Most Chinese are quite proud of their food culture. When you meet a Chinese person for the first time, don’t be surprised if they ask for your opinion on Chinese food before asking for you name.
There is a strong sense of identity regarding food in China. In fact I once watched a Chinese documentary that talked about how “in Chinese Yunnan, Chinese ethnic minorities use traditional Chinese methods to make Chinese tofu….”
The word hǎo chī is therefore an important vocabulary item in China, because hǎo 好 means good and chī 吃 means eat. Good eat = tasty (good to eat)
As with a lot of Chinese compliments, it’s almost customary to say something is hǎo chī regardless of whether it is actually tasty or not. Compliments in China are often not seen as true, simply as polite. If your Chinese friend cooks something for you, you should probably say hǎo chī out of politeness. The actual quality of their cooking is almost completely irrelevant.

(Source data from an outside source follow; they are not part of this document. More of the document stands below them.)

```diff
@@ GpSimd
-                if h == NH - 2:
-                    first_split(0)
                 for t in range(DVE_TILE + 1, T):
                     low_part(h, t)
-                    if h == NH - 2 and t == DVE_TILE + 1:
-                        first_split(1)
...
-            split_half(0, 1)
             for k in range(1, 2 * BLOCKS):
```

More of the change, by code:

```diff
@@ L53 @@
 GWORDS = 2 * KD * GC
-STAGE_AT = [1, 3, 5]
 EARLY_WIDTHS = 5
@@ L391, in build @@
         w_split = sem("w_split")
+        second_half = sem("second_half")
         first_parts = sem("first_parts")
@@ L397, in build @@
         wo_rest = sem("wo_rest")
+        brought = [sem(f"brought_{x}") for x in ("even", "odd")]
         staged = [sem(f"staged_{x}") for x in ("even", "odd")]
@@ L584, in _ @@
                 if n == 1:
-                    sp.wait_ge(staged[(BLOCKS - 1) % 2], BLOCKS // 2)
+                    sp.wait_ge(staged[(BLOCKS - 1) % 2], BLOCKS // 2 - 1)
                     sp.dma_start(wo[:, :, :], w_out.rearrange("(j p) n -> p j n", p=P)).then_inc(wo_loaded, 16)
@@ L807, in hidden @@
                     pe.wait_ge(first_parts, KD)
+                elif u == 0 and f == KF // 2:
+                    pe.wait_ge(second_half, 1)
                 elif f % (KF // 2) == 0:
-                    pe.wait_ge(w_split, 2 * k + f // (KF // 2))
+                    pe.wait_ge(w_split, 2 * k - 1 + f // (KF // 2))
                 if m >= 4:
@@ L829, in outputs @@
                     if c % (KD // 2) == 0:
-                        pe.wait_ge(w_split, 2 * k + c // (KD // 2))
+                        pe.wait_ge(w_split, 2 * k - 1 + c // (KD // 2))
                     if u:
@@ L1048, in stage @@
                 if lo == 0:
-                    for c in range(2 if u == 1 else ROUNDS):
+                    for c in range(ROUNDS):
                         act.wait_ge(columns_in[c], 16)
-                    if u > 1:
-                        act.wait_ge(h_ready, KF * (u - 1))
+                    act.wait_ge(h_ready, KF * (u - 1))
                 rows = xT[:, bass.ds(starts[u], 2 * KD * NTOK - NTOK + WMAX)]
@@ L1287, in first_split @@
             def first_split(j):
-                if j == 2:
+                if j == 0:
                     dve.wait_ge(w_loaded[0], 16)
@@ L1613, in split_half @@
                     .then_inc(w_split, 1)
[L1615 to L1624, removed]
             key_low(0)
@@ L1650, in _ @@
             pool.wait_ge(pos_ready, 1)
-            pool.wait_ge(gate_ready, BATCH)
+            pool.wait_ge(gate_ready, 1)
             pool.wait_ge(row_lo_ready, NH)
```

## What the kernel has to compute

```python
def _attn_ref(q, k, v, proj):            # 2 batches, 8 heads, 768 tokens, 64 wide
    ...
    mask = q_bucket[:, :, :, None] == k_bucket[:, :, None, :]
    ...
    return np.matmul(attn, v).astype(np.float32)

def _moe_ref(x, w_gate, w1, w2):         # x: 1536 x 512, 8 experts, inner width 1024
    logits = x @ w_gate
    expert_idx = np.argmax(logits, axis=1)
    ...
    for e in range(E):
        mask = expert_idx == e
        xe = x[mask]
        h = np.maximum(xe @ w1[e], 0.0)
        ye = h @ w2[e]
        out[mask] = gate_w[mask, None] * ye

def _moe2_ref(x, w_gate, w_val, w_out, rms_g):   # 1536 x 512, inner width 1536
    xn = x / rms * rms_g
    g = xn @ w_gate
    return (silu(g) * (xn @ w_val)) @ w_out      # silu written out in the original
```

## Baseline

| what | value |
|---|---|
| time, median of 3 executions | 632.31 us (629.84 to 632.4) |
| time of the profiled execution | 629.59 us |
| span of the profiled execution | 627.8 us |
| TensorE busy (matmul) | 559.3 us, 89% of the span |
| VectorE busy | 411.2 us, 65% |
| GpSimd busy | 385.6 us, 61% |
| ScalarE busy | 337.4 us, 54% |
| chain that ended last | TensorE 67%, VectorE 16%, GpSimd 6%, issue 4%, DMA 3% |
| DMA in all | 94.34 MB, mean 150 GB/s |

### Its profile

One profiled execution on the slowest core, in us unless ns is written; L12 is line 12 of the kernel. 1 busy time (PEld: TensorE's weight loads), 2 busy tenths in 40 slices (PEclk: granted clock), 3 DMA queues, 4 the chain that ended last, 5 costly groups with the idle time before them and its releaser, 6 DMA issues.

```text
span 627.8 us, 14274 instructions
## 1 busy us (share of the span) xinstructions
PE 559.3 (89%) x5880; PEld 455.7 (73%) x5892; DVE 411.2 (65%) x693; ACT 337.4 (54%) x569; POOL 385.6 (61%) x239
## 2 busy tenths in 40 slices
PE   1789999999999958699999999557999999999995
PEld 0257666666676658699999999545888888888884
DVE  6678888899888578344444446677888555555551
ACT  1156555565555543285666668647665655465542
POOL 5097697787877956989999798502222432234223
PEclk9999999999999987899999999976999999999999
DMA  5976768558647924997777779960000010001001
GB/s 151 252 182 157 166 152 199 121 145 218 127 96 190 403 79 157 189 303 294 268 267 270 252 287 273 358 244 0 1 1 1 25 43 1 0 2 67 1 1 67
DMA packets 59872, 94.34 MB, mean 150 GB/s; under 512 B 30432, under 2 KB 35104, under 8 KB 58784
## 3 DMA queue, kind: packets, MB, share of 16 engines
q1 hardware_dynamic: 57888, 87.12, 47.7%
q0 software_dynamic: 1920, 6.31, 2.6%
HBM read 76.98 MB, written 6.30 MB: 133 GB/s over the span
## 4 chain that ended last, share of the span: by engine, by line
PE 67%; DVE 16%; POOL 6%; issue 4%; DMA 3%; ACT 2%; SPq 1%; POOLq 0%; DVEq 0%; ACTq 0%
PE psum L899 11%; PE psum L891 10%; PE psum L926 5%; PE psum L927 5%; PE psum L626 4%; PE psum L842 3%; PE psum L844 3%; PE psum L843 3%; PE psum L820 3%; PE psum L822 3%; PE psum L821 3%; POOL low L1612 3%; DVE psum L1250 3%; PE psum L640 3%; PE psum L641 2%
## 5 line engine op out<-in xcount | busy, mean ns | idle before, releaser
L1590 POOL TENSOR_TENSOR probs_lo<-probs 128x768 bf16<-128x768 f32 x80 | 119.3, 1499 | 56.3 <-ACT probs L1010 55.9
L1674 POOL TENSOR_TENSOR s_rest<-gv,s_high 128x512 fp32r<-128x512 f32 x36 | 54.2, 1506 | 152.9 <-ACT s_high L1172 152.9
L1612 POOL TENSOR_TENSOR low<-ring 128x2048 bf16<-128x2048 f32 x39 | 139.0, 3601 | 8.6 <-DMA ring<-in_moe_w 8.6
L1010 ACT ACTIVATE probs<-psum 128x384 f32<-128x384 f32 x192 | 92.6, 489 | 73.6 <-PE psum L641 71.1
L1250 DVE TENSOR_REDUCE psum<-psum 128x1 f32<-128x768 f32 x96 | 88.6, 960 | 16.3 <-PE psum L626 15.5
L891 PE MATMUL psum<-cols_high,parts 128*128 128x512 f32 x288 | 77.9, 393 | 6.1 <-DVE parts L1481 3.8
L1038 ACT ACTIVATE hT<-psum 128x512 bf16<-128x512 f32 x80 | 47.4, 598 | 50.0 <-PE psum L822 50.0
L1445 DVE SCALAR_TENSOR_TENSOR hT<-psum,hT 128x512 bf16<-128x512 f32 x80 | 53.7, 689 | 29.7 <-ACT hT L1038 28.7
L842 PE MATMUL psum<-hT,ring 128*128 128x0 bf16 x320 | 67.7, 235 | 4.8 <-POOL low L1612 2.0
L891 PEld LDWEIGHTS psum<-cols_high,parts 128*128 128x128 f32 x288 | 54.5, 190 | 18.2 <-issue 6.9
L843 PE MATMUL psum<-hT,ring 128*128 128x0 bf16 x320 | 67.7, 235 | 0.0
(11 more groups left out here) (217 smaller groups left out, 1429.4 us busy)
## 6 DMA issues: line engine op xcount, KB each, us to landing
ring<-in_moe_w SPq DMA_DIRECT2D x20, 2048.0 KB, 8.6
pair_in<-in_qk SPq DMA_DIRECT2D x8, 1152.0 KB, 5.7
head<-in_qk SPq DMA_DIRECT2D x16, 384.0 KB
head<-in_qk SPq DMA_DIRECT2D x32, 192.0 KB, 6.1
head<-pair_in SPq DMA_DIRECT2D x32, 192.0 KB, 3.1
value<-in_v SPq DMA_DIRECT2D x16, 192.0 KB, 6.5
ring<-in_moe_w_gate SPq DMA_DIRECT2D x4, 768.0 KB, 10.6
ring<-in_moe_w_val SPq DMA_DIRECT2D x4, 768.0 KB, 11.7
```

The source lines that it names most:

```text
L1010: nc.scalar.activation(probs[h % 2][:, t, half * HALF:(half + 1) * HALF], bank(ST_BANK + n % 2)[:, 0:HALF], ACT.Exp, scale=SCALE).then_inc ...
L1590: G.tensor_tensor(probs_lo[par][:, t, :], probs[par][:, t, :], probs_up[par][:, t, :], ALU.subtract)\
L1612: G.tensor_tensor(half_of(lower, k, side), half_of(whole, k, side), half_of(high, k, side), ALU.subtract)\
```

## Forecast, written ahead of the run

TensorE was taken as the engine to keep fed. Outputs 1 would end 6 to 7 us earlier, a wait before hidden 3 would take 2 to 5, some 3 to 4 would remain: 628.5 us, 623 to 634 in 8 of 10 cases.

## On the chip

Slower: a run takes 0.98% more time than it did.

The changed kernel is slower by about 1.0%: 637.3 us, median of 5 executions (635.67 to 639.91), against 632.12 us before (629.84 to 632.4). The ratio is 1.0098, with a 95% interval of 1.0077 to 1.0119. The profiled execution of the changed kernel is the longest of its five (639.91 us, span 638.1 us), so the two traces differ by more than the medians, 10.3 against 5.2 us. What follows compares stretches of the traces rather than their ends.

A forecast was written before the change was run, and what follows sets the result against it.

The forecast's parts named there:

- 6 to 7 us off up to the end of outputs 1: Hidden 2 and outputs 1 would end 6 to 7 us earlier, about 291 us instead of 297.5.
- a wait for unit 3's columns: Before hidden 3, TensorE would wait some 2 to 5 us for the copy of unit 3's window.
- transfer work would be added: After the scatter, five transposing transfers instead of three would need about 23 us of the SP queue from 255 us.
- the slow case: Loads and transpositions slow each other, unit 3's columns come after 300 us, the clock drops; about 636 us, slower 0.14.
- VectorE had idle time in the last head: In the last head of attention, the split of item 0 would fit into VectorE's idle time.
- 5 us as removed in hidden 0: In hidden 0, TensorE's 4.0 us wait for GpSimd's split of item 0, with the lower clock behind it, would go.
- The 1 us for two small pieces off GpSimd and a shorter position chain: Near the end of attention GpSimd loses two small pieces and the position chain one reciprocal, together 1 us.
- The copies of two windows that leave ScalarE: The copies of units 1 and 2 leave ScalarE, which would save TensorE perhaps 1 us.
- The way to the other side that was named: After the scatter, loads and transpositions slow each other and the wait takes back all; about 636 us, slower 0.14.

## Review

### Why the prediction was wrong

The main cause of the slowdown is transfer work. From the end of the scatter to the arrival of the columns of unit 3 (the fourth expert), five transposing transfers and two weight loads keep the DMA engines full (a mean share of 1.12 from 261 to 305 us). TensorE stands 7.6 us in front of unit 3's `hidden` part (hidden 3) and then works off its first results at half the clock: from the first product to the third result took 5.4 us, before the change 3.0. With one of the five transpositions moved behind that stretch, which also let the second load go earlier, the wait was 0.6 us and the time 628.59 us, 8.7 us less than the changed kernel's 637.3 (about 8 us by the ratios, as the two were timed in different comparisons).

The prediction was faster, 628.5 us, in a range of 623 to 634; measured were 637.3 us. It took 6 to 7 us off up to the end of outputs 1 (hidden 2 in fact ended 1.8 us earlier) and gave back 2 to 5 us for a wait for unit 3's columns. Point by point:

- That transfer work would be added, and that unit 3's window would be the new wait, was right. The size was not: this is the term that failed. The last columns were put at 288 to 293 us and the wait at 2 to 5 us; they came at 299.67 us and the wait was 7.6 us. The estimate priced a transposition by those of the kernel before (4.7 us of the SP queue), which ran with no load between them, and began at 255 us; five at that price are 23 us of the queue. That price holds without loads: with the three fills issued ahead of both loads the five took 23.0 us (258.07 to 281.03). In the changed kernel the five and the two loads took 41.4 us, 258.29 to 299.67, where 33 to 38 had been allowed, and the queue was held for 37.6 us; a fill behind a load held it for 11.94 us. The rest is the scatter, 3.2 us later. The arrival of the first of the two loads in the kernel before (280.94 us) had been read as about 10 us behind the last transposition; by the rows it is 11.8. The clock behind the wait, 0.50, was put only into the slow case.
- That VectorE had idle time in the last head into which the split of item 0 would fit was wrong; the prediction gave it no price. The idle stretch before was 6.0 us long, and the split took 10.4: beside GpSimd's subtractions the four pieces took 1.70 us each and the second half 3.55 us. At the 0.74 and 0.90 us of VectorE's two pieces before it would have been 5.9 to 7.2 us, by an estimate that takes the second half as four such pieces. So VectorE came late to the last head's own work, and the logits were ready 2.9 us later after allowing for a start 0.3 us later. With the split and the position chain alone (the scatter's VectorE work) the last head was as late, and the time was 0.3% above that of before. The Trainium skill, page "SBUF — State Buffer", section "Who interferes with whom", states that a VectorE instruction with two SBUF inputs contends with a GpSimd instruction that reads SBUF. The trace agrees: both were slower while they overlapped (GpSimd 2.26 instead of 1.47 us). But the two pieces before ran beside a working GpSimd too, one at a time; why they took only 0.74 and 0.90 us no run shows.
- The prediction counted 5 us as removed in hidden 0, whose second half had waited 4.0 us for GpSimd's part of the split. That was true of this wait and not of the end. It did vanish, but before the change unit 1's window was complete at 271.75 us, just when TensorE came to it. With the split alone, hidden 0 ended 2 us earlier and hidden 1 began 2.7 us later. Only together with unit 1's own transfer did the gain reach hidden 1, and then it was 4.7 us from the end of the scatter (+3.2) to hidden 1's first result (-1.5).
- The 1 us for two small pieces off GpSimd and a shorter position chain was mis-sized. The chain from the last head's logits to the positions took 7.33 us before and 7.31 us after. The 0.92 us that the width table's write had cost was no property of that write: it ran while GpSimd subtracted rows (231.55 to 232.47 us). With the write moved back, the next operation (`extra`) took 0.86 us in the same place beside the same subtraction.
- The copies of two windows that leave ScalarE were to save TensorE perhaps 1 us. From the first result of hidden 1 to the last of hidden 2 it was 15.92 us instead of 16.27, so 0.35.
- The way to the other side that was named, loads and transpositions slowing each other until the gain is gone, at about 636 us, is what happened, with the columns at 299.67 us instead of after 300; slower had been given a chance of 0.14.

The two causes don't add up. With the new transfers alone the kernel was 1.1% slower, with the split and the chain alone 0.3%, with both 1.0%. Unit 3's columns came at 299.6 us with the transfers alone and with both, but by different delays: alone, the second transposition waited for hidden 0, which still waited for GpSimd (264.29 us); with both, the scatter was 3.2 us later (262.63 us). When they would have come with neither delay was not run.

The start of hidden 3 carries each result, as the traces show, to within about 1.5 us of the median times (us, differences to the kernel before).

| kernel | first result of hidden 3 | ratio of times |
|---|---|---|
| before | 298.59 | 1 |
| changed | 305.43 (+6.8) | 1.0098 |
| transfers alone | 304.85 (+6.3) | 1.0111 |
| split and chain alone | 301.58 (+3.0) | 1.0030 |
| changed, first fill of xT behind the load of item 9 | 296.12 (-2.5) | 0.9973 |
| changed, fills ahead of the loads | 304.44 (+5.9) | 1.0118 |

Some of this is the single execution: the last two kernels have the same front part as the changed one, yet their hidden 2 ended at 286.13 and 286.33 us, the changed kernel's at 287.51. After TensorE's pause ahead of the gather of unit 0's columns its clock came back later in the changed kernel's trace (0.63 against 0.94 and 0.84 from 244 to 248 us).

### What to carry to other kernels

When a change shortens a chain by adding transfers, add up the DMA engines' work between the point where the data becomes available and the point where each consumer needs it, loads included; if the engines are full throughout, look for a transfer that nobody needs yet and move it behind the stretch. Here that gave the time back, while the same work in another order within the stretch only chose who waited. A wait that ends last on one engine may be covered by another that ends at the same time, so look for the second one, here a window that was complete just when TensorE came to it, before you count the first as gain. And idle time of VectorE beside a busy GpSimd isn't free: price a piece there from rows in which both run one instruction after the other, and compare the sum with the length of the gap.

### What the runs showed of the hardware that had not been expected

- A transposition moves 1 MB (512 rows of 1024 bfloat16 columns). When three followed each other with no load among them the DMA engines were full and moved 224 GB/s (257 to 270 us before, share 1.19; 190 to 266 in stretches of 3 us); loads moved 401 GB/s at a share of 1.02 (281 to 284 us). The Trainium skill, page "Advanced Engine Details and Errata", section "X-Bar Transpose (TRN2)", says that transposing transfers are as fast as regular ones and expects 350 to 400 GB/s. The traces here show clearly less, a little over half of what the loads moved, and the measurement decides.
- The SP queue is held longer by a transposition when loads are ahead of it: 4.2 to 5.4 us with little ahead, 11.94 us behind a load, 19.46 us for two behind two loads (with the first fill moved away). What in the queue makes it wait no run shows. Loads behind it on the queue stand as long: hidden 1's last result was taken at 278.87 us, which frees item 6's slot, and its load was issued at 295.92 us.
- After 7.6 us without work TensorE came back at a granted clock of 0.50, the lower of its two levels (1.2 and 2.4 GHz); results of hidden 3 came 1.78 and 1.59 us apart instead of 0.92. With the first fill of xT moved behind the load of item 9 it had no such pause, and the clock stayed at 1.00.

hǎo chī follows a useful pattern for Chinese adjectives. You can combine hǎo (good) with a lot of verbs to create adjectives. For example hē means drink, so hǎo hē means a tasty drink (good to drink).
Similarly kàn means look/watch/read, so a good looking person, an interesting book or a good movie can all be described as hǎo kàn. If you like a piece of music you can say it as hǎo tīng (good listen), and maybe your new PlayStation game is really hǎo wán (good play).